WORK INSTRUCTION: Print the full listing exactly.

INPUT DATA:
= = =

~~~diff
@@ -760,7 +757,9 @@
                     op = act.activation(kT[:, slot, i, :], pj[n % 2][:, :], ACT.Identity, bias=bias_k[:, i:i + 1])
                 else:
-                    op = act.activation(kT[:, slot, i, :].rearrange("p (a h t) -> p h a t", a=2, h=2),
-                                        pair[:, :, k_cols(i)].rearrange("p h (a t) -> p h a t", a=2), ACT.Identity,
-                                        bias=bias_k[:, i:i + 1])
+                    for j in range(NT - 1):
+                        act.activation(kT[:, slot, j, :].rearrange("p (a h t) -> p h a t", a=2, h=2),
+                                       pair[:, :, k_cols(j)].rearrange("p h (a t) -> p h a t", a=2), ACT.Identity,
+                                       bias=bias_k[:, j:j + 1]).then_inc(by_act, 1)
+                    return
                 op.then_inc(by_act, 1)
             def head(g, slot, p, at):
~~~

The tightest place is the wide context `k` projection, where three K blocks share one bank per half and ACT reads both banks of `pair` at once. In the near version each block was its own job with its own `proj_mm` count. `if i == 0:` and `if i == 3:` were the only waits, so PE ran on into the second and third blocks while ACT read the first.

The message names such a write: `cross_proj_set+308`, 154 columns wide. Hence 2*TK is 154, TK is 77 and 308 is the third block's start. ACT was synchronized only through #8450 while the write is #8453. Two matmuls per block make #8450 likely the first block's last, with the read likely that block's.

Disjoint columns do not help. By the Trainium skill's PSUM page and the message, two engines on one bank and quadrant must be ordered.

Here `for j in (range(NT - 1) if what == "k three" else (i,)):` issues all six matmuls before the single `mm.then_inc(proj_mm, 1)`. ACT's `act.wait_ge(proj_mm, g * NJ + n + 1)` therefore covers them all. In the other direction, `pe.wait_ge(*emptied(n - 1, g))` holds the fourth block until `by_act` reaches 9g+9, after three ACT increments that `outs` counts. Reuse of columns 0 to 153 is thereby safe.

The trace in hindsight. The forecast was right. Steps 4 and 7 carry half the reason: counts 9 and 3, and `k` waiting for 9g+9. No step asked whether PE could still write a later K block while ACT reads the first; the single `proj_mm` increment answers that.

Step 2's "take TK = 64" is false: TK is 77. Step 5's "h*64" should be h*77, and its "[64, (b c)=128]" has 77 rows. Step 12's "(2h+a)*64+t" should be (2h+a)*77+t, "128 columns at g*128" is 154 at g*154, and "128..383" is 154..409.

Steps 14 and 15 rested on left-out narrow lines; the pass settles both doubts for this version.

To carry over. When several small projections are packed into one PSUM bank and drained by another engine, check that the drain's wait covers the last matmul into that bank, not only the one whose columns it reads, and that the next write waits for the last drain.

= = =

RESULT OF THE EXERCISE:
~~~diff
@@ -760,7 +757,9 @@
                     op = act.activation(kT[:, slot, i, :], pj[n % 2][:, :], ACT.Identity, bias=bias_k[:, i:i + 1])
                 else:
-                    op = act.activation(kT[:, slot, i, :].rearrange("p (a h t) -> p h a t", a=2, h=2),
-                                        pair[:, :, k_cols(i)].rearrange("p h (a t) -> p h a t", a=2), ACT.Identity,
-                                        bias=bias_k[:, i:i + 1])
+                    for j in range(NT - 1):
+                        act.activation(kT[:, slot, j, :].rearrange("p (a h t) -> p h a t", a=2, h=2),
+                                       pair[:, :, k_cols(j)].rearrange("p h (a t) -> p h a t", a=2), ACT.Identity,
+                                       bias=bias_k[:, j:j + 1]).then_inc(by_act, 1)
+                    return
                 op.then_inc(by_act, 1)
             def head(g, slot, p, at):
~~~

The tightest place is the wide context `k` projection, where three K blocks share one bank per half and ACT reads both banks of `pair` at once. In the near version each block was its own job with its own `proj_mm` count. `if i == 0:` and `if i == 3:` were the only waits, so PE ran on into the second and third blocks while ACT read the first.

The message names such a write: `cross_proj_set+308`, 154 columns wide. Hence 2*TK is 154, TK is 77 and 308 is the third block's start. ACT was synchronized only through #8450 while the write is #8453. Two matmuls per block make #8450 likely the first block's last, with the read likely that block's.

Disjoint columns do not help. By the Trainium skill's PSUM page and the message, two engines on one bank and quadrant must be ordered.

Here `for j in (range(NT - 1) if what == "k three" else (i,)):` issues all six matmuls before the single `mm.then_inc(proj_mm, 1)`. ACT's `act.wait_ge(proj_mm, g * NJ + n + 1)` therefore covers them all. In the other direction, `pe.wait_ge(*emptied(n - 1, g))` holds the fourth block until `by_act` reaches 9g+9, after three ACT increments that `outs` counts. Reuse of columns 0 to 153 is thereby safe.

The trace in hindsight. The forecast was right. Steps 4 and 7 carry half the reason: counts 9 and 3, and `k` waiting for 9g+9. No step asked whether PE could still write a later K block while ACT reads the first; the single `proj_mm` increment answers that.

Step 2's "take TK = 64" is false: TK is 77. Step 5's "h*64" should be h*77, and its "[64, (b c)=128]" has 77 rows. Step 12's "(2h+a)*64+t" should be (2h+a)*77+t, "128 columns at g*128" is 154 at g*154, and "128..383" is 154..409.

Steps 14 and 15 rested on left-out narrow lines; the pass settles both doubts for this version.

To carry over. When several small projections are packed into one PSUM bank and drained by another engine, check that the drain's wait covers the last matmul into that bank, not only the one whose columns it reads, and that the next write waits for the last drain.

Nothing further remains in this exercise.